Ce fut une année incroyable, mais non sans quelques contretemps. Voici tout ce qui s’est passé le dernier jour et ce que nous avons pensé du festival dans son ensemble.

La politique dans l'art, l'art dans la politique

Installation artistique « Terminal 1 » à Glastonbury 2024.Jonny Walfisz

Le Terminal 1 est une nouvelle installation artistique de cette année, destinée à reproduire l'expérience des réfugiés pour une foule majoritairement britannique. C’est une pièce saisissante, construite sur quatre conteneurs d’expédition empilés.

Vous entrez et êtes immédiatement agressé par un douanier dictatorial qui force les entrées à répondre à une question du test de citoyenneté britannique.
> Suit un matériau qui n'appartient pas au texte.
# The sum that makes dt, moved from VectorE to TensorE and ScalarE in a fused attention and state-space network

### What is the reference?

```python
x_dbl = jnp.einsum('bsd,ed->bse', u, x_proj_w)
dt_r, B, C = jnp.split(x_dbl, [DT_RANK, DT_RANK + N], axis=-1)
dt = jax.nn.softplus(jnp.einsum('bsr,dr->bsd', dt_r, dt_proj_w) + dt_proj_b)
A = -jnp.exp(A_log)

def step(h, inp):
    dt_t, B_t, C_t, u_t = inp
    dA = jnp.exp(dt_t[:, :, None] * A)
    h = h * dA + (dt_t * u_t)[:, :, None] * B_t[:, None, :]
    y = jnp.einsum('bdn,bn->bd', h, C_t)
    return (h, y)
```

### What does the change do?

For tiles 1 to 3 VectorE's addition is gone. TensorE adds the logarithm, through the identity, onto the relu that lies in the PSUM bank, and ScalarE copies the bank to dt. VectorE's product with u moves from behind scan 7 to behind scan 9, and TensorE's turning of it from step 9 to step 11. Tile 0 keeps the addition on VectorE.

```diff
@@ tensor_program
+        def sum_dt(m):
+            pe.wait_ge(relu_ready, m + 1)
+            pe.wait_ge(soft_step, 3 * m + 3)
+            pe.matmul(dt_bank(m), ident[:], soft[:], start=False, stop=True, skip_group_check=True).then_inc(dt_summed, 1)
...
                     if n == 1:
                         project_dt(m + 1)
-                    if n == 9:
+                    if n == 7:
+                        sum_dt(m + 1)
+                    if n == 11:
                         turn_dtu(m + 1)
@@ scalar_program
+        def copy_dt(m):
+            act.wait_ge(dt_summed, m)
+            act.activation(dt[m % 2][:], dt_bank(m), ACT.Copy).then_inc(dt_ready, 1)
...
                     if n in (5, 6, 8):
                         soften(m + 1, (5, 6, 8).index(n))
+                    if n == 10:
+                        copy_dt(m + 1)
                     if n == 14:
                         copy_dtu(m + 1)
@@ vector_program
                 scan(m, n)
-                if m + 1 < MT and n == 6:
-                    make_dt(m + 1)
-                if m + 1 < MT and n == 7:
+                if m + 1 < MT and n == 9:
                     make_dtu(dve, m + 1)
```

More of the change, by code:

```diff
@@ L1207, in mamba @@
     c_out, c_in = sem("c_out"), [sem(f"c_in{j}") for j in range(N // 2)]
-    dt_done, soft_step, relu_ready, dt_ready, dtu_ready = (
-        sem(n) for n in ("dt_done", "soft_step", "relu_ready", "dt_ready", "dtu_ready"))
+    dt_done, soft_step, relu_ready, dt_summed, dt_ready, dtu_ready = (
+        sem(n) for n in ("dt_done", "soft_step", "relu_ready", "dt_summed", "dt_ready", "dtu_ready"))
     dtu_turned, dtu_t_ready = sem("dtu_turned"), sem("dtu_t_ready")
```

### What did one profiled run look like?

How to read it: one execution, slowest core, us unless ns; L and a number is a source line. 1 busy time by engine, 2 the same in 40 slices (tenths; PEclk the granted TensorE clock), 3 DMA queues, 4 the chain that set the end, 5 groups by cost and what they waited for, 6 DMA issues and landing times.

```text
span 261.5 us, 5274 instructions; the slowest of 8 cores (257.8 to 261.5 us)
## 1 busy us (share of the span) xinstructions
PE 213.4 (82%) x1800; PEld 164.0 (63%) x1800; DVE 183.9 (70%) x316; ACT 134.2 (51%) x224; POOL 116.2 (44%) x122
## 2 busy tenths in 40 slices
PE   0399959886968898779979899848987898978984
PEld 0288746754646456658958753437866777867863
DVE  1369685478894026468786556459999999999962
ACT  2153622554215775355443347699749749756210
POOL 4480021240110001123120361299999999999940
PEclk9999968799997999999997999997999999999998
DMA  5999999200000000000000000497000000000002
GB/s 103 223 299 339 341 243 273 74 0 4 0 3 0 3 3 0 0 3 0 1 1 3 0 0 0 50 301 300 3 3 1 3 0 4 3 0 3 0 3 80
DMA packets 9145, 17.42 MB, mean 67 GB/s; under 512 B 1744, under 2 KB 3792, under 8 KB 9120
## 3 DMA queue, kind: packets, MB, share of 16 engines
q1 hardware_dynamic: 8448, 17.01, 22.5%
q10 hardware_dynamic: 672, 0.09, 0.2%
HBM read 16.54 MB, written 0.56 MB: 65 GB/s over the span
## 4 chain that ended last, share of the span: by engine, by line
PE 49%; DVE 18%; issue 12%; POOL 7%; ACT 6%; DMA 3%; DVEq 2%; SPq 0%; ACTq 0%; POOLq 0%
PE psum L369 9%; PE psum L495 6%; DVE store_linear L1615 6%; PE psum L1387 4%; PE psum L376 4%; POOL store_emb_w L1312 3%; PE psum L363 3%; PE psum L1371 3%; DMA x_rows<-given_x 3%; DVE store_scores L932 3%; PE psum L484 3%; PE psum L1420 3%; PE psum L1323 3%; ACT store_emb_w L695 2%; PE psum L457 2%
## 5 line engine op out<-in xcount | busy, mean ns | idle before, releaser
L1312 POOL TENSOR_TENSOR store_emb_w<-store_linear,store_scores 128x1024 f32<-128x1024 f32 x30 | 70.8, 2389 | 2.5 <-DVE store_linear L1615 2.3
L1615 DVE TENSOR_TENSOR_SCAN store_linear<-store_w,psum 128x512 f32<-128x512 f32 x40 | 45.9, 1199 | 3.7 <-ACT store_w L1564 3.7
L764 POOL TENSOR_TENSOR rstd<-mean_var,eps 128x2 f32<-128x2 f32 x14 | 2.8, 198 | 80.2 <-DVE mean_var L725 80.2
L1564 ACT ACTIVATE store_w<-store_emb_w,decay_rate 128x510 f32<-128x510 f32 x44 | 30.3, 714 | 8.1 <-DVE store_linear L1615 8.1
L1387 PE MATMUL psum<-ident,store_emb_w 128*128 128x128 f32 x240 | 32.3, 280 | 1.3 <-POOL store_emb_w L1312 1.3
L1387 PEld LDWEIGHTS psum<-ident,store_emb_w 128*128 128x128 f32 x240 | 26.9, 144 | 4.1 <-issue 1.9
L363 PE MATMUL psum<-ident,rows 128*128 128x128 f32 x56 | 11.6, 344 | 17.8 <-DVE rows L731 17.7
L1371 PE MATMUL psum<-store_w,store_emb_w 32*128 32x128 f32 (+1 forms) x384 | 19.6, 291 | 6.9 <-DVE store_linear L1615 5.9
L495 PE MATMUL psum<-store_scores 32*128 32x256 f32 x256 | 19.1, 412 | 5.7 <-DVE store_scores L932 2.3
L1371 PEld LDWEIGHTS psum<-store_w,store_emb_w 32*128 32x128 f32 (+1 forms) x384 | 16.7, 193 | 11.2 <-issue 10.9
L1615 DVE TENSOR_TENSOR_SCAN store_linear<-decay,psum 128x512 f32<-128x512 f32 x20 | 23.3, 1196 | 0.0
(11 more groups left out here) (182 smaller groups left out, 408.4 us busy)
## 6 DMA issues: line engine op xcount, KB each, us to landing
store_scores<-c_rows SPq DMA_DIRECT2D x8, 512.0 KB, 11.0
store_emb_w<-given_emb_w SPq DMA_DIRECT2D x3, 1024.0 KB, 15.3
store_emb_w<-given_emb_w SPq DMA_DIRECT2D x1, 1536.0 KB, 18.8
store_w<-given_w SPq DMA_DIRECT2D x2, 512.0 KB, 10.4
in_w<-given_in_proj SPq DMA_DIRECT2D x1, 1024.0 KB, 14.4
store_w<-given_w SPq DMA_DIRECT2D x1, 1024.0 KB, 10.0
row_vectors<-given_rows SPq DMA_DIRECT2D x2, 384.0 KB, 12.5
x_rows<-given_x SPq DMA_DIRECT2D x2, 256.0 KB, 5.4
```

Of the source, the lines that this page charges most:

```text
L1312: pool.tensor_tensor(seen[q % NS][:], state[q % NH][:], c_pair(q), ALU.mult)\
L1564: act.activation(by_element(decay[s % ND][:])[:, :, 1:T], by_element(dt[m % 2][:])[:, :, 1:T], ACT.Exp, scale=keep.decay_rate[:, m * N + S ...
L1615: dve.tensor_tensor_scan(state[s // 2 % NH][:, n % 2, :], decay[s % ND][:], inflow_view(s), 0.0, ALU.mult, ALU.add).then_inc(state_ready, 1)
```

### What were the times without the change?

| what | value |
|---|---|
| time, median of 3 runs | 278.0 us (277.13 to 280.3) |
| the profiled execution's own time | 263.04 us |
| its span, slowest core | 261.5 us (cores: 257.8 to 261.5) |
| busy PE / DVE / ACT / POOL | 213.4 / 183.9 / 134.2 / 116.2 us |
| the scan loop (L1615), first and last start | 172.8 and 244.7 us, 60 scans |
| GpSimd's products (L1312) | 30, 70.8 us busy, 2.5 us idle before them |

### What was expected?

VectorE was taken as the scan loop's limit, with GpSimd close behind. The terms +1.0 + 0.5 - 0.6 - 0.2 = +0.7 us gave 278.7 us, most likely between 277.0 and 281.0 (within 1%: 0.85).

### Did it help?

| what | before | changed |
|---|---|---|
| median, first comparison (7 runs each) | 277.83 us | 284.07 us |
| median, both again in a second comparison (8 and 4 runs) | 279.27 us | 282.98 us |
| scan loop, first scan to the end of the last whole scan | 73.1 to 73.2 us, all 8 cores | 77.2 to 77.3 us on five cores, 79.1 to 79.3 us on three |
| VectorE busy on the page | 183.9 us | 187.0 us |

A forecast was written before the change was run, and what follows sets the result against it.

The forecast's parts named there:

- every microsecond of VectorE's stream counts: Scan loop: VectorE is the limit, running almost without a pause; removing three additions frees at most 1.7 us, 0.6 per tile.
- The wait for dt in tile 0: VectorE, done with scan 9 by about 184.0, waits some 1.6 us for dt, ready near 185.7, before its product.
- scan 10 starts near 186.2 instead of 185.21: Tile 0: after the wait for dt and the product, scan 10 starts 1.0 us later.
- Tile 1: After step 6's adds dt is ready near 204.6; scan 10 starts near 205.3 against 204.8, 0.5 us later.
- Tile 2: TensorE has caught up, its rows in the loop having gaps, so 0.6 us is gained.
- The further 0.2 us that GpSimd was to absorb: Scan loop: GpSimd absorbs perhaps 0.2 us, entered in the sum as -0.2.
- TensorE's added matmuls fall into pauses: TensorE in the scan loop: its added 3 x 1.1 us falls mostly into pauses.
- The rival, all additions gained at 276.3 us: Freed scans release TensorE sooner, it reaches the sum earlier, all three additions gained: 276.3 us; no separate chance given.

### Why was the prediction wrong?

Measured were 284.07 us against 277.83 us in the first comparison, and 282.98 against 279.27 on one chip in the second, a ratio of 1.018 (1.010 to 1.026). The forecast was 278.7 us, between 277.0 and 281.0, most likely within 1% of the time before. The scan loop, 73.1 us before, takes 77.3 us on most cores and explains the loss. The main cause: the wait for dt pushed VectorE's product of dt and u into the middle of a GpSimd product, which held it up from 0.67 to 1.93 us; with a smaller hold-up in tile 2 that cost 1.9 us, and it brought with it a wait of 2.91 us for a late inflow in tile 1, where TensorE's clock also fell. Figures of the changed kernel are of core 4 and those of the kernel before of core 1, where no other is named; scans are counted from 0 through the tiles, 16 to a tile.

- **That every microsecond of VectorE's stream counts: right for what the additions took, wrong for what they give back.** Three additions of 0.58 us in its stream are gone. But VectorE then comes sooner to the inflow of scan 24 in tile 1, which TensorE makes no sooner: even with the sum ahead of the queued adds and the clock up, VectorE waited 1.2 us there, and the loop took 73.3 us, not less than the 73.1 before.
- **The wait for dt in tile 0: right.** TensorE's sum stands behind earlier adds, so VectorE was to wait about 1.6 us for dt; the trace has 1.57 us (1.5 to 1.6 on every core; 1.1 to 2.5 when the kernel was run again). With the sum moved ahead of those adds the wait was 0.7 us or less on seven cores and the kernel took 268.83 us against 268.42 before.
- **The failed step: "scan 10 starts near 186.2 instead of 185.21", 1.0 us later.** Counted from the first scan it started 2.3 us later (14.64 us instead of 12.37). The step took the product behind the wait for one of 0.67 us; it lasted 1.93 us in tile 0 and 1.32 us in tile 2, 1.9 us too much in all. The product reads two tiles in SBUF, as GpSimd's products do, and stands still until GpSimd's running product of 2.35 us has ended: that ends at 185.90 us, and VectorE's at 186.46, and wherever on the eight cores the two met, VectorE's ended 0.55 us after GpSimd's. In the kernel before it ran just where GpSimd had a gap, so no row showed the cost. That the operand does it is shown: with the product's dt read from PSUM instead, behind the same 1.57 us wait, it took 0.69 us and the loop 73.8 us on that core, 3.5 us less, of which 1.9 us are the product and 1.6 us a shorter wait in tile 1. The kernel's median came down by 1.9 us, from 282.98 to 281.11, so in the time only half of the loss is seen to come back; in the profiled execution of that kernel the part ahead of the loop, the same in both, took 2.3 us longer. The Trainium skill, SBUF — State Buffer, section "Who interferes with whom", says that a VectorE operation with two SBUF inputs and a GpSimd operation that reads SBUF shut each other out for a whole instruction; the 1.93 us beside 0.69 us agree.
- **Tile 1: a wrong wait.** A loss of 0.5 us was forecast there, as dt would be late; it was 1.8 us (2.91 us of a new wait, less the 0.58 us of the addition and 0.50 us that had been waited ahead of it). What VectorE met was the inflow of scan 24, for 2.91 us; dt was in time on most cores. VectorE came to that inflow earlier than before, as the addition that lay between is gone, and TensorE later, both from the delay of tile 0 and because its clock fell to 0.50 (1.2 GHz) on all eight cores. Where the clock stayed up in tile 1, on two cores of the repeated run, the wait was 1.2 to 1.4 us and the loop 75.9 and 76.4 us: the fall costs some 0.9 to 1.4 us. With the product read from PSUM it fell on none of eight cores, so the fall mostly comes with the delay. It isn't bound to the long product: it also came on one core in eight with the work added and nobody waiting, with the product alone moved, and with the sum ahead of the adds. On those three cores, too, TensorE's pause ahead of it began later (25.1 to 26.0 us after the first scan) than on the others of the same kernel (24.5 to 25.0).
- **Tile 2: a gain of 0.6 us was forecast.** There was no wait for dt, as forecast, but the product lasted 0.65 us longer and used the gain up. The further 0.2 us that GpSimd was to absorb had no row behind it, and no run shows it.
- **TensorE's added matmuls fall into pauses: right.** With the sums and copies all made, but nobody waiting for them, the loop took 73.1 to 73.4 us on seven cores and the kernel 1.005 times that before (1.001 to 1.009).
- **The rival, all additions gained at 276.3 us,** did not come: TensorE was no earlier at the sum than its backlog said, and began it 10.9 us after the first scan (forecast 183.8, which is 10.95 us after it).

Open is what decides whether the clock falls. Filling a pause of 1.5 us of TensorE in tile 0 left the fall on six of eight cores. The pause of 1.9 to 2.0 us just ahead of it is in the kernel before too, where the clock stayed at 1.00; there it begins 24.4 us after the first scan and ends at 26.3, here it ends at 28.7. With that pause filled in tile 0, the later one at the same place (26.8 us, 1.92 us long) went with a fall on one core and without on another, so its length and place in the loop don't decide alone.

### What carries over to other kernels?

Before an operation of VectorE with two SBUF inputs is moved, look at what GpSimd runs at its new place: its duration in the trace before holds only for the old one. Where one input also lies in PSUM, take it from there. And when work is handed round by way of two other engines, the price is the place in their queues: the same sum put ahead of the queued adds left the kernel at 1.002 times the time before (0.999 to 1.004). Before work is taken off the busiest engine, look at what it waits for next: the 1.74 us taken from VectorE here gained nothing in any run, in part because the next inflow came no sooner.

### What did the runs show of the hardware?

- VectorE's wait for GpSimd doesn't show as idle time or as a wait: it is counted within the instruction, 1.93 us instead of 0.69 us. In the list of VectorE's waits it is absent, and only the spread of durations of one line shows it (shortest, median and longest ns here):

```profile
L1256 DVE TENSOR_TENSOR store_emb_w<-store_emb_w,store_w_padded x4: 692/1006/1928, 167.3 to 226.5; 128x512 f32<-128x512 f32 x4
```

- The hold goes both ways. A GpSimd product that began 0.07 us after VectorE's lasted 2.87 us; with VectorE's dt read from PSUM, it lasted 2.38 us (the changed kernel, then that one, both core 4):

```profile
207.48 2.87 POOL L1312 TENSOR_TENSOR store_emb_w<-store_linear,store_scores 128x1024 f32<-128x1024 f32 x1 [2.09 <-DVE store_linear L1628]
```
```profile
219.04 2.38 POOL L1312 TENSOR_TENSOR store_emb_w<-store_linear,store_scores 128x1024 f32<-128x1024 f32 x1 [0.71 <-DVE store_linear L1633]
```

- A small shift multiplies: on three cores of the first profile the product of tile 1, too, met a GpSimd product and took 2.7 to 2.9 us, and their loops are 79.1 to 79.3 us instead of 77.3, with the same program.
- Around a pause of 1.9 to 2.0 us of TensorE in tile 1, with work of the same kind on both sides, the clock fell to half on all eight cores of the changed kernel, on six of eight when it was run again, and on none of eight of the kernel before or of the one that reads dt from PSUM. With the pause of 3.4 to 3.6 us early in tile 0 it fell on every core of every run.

Si vous vous trompez, vous serez expulsé après avoir attendu au moins 20 minutes pour entrer.

Agent des douanes à l'installation artistique « Terminal 1 » à Glastonbury 2024.Jonny Walfisz/Euronews

Si vous réussissez, l'assaut suivant est celui d'un groupe de gardes-frontières qui vous demandent d'enlever vos chaussures dans une langue inconnue avant de les jeter à travers la pièce, pour que vous puissiez marcher sur du gravier et les récupérer.

Gardes-frontières à l'installation artistique « Terminal 1 » à Glastonbury 2024.Jonny Walfisz/Euronews

Surmontez-le et l’expérience se transforme en un accueil chaleureux et chaleureux dans les boutiques hors taxes du Rwanda, où vous apprendrez un proverbe local de Kigali.

Les boutiques hors taxes du Rwanda à l'installation artistique « Terminal 1 » à Glastonbury 2024.Jonny Walfisz/Euronews

Ce n’est pas subtil, mais il enfonce son thème avec une efficacité impitoyable. C’est une expérience formidablement inconfortable qui vous met à la place des membres les plus souvent négligés du problème des réfugiés actuel : les réfugiés.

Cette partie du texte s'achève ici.